Persistent transport-agnostic session (§10) — the load-bearing decision.
Self-host STT on Modal + scheduler + KV-cache compression — cost at scale.
Batch transcription path — offline analytics, separate system.
Say out loud
"Modalities are complementary signals to fuse, not transcripts to dedup — late fusion, structured tags, a schema built around each channel's unique signal."
"Co-sequencing is a stream-join on event-time; audio ~80ms vs vision ~200ms → calibrate per-stream latency, size the reorder window to the slowest modality. Correctness is bounded by your slowest channel."
"Context accumulates durably in the session store; the sequencer window is a sliding buffer that drains, not memory; the KV-cache is a derived working copy.

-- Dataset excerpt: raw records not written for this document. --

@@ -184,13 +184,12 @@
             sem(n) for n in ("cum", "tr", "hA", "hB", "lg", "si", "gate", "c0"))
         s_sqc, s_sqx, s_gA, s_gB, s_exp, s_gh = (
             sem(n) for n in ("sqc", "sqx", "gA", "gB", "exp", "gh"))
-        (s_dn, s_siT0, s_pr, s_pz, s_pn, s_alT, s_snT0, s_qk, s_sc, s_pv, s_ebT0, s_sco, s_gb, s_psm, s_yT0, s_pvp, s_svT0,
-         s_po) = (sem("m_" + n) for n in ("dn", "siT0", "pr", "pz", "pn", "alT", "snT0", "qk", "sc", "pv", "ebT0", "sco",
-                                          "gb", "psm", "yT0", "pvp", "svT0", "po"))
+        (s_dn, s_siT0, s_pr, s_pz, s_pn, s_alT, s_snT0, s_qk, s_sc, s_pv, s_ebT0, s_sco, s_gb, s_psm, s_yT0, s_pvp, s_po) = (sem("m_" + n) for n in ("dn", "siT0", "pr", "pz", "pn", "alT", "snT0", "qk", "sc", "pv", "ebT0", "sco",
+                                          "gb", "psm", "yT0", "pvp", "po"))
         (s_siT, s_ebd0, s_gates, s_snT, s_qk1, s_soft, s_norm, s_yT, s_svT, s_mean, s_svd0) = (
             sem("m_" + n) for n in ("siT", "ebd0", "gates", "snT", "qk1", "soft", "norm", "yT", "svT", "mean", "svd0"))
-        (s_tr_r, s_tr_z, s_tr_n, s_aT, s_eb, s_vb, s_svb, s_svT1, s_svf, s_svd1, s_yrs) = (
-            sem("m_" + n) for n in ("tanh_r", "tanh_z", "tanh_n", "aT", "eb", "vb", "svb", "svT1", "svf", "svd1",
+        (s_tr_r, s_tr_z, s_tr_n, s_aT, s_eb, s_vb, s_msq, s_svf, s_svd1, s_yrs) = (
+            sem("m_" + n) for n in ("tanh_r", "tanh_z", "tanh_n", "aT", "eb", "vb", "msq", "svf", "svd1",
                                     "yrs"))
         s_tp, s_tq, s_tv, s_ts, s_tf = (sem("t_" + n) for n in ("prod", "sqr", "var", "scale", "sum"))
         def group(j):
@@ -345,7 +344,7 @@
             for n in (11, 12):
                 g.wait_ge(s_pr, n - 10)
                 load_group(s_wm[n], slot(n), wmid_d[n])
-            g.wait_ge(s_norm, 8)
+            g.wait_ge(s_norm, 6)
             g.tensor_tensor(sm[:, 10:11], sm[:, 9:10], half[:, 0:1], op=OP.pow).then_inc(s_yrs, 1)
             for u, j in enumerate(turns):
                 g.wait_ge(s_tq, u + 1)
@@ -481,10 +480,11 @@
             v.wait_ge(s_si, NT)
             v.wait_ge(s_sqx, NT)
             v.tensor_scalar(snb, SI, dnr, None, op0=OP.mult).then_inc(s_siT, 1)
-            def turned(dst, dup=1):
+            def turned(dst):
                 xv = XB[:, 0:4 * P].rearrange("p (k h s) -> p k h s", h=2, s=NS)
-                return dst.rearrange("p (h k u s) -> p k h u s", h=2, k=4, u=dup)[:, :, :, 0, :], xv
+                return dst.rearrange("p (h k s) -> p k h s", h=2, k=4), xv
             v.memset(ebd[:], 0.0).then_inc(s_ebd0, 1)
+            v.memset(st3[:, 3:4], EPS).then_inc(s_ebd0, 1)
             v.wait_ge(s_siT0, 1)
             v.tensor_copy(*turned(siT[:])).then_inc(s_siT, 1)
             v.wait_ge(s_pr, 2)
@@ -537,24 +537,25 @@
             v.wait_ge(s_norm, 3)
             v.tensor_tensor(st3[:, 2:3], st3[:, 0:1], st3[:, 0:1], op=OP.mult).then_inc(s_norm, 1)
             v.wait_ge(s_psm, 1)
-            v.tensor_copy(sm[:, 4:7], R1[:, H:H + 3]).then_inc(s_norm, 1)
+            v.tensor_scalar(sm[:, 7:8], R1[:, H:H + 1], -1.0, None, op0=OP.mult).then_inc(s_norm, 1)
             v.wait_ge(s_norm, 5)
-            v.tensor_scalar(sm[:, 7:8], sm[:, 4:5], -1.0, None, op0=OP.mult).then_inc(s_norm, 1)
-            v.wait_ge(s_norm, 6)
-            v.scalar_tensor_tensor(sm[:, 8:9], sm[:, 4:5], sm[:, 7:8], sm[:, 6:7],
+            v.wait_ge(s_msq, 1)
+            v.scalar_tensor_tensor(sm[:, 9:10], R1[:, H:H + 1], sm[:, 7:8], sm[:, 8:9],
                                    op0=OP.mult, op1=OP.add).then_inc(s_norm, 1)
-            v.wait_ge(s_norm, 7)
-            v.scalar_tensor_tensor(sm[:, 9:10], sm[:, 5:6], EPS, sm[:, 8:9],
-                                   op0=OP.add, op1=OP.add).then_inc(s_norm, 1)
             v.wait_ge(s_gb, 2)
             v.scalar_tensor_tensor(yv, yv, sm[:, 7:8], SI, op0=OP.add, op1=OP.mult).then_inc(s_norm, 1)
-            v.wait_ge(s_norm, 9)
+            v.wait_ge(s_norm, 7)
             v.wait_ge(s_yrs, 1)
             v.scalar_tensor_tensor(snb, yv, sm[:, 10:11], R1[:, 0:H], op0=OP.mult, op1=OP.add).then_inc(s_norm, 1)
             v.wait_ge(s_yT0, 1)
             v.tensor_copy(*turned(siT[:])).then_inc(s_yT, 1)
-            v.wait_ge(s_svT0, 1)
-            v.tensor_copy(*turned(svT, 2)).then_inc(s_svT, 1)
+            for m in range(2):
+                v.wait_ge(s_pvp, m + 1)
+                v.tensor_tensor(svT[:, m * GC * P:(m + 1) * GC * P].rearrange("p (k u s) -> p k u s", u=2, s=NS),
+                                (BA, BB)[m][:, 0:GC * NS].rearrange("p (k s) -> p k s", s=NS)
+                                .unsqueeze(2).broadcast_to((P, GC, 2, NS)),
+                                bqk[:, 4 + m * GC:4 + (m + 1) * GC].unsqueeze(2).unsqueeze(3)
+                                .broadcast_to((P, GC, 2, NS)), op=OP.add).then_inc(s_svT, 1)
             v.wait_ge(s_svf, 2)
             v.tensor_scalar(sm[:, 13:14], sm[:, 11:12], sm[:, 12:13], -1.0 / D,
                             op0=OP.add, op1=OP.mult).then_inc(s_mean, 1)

Each boundary is a lossy compression I design — full-fidelity log for audit vs. compacted prompt for the model."
"Mouth-to-mouth is a pipelined waterfall, not a sum; the dominant cost is endpointing, not the models."
"A voice session pins a GPU slot; the whole thing is a resource scheduler admitting by KV-cache budget, not request count."
"Latency you can't remove, you mask with a backchannel; dead air is the real failure."
"Full-duplex is the long-term substrate. It dissolves the turn-taking module into the model and re-poses timing as a sequence-level reward — that's why it's RL, not more SFT. But it turns bursty demand into constant-bitrate (≈3× the slots), so you split a tiny always-on duplex controller from the on-demand generator."
Verify-before-quoting: KVarN ~7× numbers, exact RTFx/WER figures, and cost multipliers are as-captured from source material — confirm before citing live. The Modal ragbot details (~1s v2v, component list) are from the Modal blog + repo as of capture.